James Tizzard

Personal information
- Full name: James George Tizzard
- Born: 12 November 1982 (age 43) Isleworth, London, England
- Batting: Right-handed
- Bowling: Right-arm medium-fast

Domestic team information
- 2001–2002: Dorset

Career statistics
| Competition | List A |
| Matches | 1 |
| Runs scored | 0 |
| Batting average | 0.00 |
| 100s/50s | 0/0 |
| Top score | 0 |
| Balls bowled | 5 |
| Wickets | 0 |
| Bowling average | – |
| 5 wickets in innings | – |
| 10 wickets in match | – |
| Best bowling | – |
| Catches/stumpings | 0/– |
- Source: Cricinfo, 15 March 2010

= James Tizzard =

English cricketer

James George Tizzard (born 12 November 1982) is a former English county cricketer. Tizzard was a right-handed batsman who bowled right-arm medium-fast.

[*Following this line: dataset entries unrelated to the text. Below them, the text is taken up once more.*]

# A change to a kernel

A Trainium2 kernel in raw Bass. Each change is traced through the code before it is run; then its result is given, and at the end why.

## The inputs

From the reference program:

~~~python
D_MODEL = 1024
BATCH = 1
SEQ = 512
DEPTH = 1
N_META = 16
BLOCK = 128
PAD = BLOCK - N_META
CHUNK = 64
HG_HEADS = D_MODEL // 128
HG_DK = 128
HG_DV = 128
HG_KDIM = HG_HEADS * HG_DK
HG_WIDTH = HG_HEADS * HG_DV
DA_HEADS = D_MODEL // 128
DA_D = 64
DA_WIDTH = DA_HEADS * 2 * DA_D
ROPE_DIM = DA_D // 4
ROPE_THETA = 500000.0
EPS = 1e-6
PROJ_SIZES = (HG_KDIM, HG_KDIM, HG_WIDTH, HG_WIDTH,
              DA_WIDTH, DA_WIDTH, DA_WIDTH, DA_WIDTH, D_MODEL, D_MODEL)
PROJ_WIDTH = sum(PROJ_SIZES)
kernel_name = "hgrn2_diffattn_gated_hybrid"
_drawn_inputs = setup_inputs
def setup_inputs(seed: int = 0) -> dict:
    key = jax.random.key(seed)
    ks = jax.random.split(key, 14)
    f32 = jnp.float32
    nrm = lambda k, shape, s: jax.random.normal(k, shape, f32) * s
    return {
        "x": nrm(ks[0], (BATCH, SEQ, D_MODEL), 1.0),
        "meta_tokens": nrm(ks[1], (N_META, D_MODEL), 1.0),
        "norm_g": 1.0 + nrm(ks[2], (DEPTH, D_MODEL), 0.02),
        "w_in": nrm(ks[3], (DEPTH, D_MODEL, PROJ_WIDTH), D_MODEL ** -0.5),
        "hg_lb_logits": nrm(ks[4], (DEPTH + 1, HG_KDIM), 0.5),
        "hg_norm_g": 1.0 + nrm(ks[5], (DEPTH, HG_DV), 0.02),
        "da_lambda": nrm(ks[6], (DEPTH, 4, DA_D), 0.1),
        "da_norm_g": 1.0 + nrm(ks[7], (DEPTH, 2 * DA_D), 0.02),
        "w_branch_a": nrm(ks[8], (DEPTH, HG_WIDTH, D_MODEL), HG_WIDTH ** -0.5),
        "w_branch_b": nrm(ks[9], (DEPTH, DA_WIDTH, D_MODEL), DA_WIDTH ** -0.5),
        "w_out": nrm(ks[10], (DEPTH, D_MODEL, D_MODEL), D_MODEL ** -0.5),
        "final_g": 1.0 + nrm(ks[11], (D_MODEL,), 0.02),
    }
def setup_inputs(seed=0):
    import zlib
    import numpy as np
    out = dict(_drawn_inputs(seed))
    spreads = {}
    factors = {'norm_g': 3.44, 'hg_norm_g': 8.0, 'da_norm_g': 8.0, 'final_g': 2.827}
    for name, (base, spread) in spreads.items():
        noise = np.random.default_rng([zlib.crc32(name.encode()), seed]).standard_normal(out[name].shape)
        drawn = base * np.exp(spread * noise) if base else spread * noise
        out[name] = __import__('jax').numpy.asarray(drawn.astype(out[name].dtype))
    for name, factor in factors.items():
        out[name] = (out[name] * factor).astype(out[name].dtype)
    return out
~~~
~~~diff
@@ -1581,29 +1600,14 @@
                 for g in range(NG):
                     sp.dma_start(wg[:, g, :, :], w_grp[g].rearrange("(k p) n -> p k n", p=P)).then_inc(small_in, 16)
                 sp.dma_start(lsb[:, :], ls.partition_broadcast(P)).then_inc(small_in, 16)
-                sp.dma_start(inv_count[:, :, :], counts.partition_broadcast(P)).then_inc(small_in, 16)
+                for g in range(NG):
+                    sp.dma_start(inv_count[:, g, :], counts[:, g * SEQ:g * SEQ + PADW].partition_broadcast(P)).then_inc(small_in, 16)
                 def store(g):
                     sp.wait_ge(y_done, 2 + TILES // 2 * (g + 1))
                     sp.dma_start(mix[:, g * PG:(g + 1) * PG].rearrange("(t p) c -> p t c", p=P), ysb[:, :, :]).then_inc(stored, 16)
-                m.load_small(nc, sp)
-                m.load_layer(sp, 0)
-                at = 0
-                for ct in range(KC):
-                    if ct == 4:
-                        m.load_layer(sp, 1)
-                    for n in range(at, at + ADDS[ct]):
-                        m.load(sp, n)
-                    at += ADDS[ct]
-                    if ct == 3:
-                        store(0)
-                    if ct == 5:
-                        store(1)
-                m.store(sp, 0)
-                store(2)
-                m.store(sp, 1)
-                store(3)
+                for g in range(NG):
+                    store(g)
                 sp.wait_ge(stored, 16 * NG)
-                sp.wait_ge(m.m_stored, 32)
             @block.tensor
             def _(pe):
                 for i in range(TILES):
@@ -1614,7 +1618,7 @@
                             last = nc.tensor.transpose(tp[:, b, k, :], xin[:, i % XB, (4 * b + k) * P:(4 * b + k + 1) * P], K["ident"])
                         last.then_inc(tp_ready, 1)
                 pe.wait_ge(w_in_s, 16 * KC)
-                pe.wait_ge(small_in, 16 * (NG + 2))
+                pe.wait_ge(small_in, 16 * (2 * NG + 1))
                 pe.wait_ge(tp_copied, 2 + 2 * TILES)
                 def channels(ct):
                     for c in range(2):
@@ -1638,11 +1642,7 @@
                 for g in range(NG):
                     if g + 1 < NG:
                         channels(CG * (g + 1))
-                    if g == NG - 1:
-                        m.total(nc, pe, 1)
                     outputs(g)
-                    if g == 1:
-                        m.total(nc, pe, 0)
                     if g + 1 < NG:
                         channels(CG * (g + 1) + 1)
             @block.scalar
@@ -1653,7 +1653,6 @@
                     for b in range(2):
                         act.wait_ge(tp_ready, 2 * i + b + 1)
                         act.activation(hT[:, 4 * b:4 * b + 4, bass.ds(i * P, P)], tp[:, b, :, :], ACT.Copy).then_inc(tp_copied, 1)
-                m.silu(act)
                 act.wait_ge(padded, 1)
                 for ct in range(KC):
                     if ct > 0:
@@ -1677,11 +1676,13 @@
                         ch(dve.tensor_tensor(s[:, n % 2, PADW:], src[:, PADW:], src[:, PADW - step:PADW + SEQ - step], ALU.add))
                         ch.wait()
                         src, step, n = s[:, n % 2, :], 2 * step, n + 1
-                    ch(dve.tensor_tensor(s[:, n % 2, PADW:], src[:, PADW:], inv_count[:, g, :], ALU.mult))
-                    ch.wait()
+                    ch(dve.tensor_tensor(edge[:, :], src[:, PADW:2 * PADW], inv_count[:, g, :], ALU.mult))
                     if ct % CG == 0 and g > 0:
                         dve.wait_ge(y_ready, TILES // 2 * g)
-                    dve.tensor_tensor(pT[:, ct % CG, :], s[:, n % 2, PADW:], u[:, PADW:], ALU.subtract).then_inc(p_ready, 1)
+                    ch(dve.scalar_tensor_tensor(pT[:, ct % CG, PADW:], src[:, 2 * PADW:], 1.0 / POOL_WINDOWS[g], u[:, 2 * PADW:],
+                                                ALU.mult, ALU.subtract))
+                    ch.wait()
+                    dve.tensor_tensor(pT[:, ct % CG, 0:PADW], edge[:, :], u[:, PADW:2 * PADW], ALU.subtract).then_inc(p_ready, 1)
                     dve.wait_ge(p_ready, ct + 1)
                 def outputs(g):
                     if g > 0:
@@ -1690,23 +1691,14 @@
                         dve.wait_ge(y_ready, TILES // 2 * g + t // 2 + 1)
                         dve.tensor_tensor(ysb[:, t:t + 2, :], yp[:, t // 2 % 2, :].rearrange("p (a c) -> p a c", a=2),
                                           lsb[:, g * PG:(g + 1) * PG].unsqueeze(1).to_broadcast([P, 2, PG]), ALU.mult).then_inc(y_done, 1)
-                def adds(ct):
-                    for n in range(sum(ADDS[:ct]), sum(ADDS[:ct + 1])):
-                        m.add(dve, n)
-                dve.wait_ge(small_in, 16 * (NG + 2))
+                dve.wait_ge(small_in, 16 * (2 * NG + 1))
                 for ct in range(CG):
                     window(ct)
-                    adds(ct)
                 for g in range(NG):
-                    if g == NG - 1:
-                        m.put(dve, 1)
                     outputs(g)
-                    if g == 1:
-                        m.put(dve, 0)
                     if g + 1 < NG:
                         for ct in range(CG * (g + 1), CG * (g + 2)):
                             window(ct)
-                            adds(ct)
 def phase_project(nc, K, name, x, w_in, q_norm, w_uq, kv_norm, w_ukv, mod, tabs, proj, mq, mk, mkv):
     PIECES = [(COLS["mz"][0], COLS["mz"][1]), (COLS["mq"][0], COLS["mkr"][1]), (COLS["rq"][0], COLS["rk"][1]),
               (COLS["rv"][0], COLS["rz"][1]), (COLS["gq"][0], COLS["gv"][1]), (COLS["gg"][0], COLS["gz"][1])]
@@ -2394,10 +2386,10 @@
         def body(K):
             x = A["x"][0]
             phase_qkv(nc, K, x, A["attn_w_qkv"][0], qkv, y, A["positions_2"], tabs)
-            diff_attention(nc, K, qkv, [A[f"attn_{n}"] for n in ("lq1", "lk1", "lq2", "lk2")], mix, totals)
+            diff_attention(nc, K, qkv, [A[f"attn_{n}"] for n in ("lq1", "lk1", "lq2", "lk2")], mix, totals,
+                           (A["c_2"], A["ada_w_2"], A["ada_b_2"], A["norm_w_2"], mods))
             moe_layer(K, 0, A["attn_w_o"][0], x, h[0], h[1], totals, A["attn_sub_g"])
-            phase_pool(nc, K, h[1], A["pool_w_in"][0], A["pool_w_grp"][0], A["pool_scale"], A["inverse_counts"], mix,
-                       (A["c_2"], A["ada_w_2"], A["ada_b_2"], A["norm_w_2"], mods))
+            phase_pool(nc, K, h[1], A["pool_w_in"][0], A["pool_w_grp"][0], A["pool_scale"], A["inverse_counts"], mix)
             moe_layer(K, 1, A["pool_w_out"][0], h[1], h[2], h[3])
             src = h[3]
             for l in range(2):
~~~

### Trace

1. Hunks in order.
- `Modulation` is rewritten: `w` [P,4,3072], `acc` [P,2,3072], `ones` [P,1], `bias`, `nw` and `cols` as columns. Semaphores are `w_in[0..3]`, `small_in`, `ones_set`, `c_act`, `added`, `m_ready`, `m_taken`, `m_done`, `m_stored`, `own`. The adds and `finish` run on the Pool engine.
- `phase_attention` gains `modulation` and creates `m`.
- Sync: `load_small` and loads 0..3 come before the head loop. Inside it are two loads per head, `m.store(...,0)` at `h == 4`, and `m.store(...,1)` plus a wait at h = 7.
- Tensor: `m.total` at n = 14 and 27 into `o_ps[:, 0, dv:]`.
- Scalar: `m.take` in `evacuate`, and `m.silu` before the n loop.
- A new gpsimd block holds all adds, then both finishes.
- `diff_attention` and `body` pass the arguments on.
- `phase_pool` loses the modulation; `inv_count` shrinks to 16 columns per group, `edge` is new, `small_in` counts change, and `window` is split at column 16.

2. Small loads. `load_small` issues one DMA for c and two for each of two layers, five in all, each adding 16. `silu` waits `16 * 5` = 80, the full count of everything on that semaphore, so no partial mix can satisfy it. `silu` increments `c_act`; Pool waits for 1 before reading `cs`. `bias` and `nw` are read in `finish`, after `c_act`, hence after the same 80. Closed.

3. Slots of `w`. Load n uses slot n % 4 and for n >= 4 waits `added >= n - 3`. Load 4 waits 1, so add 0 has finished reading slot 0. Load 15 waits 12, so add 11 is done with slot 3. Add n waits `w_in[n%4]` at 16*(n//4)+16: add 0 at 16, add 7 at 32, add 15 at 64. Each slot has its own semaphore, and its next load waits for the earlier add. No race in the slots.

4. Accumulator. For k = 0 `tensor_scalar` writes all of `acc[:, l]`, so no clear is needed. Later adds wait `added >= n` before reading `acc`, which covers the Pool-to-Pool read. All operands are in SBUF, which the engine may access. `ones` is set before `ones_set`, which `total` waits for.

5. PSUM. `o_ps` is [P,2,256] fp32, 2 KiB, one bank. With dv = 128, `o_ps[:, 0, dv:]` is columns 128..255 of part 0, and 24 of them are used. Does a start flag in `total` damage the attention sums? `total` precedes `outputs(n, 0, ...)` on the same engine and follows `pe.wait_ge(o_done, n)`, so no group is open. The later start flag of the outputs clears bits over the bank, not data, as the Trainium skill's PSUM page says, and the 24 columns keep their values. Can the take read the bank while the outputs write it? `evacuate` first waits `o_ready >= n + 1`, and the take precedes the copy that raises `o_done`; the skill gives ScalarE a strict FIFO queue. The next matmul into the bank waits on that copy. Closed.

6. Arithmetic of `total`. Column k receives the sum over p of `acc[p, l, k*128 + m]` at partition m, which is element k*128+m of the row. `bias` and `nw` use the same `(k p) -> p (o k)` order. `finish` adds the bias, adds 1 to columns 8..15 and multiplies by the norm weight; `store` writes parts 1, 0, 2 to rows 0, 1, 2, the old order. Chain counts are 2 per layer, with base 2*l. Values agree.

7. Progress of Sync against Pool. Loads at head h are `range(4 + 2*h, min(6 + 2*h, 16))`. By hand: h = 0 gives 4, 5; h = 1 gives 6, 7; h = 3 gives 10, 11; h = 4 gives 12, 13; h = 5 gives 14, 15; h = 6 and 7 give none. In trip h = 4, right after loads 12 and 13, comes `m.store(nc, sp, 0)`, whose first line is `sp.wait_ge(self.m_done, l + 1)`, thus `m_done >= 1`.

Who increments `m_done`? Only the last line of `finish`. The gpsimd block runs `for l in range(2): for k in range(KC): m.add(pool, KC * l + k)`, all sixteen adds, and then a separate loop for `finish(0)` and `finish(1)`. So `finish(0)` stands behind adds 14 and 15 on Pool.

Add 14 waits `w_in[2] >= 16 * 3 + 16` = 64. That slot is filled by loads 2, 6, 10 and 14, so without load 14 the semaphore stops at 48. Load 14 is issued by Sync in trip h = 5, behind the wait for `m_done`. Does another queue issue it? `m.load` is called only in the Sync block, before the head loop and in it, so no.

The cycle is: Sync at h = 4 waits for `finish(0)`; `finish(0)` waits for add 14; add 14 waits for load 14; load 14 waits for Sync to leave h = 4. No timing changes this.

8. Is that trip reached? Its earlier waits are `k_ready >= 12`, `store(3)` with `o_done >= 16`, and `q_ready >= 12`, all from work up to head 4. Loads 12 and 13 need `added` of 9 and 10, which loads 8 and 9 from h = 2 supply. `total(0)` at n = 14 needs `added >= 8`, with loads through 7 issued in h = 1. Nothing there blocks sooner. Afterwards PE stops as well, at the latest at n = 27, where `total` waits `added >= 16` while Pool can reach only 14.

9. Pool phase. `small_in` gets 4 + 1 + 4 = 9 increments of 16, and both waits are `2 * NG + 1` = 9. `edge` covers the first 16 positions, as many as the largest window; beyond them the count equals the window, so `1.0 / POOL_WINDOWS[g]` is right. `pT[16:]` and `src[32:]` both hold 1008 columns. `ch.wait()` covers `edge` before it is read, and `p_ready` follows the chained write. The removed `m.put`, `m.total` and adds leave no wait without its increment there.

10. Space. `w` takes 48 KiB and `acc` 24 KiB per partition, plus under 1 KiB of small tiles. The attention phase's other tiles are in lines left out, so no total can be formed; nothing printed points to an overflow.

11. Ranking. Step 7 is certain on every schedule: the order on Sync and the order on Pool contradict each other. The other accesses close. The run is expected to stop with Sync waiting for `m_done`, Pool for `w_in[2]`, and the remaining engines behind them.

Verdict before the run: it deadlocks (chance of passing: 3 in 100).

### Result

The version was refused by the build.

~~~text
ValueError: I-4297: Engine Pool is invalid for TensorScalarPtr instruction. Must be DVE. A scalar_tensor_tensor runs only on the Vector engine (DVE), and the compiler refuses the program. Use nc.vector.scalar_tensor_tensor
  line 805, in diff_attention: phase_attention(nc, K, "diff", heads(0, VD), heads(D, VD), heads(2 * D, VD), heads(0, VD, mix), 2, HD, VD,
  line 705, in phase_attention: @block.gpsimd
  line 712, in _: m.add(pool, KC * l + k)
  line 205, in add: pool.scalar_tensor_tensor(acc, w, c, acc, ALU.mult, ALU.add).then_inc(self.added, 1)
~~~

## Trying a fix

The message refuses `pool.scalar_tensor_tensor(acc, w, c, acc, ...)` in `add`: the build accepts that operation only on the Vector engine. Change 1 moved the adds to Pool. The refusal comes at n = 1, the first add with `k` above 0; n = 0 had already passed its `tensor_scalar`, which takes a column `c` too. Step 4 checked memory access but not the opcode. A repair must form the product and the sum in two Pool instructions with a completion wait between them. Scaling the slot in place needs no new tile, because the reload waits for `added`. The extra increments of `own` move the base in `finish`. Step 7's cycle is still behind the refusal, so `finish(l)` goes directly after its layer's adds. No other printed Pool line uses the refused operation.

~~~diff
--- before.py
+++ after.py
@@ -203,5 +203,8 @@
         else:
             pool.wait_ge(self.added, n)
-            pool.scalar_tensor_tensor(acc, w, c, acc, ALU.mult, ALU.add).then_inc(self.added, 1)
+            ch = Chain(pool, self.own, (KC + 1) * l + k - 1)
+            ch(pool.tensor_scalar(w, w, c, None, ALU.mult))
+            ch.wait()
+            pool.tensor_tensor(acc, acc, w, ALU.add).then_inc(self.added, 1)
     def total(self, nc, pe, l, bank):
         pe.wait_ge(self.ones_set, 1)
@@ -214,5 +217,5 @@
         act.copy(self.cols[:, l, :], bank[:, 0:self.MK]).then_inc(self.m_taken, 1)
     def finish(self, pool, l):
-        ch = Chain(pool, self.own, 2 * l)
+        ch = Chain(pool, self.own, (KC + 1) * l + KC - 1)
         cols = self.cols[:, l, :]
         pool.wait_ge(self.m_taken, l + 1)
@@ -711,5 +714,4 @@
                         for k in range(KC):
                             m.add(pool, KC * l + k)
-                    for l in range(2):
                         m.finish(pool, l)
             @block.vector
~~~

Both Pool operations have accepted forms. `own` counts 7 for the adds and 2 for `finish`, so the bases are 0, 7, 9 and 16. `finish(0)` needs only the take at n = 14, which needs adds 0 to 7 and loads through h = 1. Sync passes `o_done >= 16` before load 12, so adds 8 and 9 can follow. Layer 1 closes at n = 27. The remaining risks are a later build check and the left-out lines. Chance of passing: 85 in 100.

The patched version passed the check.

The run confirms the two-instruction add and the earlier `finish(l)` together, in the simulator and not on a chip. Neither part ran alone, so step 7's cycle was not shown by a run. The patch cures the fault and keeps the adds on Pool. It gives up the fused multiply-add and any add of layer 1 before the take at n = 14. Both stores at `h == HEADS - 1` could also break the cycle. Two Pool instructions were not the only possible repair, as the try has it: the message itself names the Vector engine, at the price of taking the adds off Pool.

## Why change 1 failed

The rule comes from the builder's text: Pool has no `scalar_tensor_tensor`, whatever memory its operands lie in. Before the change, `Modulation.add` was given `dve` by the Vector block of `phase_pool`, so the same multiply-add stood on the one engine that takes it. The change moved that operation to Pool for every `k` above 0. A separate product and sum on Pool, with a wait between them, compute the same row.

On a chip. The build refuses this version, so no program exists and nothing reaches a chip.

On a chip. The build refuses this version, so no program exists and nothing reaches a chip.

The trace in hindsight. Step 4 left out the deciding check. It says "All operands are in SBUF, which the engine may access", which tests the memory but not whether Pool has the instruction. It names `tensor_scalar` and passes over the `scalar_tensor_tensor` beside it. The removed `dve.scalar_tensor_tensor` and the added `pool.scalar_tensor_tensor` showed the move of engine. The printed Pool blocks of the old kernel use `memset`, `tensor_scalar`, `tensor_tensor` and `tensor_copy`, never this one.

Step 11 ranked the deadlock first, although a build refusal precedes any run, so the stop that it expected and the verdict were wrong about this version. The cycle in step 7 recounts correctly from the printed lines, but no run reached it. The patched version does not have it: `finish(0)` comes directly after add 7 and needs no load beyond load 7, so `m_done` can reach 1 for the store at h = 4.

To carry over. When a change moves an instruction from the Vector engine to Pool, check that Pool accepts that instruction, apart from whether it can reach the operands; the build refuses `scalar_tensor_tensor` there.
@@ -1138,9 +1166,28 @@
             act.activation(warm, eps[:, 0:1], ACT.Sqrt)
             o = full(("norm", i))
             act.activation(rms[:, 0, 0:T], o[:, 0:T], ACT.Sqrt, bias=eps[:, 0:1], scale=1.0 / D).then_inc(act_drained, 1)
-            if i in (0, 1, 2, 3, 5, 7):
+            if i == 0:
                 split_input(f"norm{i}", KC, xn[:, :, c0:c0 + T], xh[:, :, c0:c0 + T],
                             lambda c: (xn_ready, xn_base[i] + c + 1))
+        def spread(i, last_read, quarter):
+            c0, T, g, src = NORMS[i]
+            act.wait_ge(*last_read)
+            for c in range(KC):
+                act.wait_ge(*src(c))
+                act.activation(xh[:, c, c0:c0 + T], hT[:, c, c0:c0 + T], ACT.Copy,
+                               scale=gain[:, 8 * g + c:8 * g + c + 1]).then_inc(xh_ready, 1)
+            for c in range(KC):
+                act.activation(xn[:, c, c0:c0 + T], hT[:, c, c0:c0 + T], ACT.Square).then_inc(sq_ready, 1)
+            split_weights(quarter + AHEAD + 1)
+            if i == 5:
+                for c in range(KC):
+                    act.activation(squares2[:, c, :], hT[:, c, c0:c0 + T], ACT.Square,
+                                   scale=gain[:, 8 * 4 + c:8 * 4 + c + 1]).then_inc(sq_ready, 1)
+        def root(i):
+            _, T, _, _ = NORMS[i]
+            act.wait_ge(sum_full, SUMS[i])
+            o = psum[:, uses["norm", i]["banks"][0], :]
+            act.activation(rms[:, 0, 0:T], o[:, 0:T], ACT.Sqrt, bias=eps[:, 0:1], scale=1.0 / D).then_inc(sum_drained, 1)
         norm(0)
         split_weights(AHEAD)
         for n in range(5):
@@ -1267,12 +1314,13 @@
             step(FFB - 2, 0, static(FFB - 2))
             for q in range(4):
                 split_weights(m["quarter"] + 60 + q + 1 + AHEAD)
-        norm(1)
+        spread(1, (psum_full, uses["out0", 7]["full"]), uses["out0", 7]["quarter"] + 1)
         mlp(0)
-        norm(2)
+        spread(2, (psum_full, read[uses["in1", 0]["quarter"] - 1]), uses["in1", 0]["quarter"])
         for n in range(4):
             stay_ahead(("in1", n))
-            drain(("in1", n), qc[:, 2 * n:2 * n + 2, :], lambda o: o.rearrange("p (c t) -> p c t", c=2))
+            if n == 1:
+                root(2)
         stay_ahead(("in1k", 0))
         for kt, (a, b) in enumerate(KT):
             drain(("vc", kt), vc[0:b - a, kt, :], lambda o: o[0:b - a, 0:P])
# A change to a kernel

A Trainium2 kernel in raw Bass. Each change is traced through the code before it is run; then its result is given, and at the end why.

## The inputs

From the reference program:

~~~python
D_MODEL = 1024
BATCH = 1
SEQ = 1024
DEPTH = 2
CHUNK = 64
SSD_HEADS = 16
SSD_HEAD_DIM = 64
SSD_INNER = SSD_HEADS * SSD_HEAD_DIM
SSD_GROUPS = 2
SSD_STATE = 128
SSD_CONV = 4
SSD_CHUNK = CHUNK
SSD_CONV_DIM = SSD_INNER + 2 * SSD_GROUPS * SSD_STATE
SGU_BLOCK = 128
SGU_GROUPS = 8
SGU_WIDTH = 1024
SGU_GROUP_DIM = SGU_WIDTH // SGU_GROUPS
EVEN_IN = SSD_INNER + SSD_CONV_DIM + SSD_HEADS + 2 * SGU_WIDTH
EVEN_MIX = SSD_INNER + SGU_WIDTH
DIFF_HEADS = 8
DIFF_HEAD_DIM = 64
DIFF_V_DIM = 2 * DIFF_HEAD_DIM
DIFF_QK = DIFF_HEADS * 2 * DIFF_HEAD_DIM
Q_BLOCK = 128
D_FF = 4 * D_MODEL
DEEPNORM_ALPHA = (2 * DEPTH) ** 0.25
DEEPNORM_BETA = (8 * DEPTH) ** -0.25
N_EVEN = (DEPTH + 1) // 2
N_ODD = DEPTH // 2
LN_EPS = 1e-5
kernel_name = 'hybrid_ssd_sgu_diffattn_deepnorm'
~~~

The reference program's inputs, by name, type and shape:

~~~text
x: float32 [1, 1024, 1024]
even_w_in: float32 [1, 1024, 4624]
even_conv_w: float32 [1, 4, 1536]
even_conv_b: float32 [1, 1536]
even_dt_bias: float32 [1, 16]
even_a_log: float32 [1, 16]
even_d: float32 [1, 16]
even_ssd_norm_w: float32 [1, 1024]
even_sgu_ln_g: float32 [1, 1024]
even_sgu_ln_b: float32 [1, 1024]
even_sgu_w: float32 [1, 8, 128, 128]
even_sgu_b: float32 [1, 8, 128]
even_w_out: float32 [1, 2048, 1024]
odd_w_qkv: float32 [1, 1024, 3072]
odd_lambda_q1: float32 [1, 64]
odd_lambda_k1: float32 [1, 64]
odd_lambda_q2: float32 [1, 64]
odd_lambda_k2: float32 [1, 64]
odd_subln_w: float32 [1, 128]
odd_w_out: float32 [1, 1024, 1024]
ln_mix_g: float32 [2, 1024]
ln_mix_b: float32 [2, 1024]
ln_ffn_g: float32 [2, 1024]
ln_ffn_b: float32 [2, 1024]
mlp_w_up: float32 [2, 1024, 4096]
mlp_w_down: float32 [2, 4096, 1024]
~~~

Tizzard made a single List-A appearance for Dorset in the 2nd round of the 2002 Cheltenham & Gloucester Trophy, which was played in 2001 against Scotland. Tizzard was out caught off the bowling of Damien Wright in his only List-A innings. Tizzard also made a single Minor Counties Championship against Wiltshire in 2001. He is now located in Dubai working in the Oil and Gas market sector. He currently plays league cricket for the Infidels Cricket Club in the Last Man Stands Cricket League.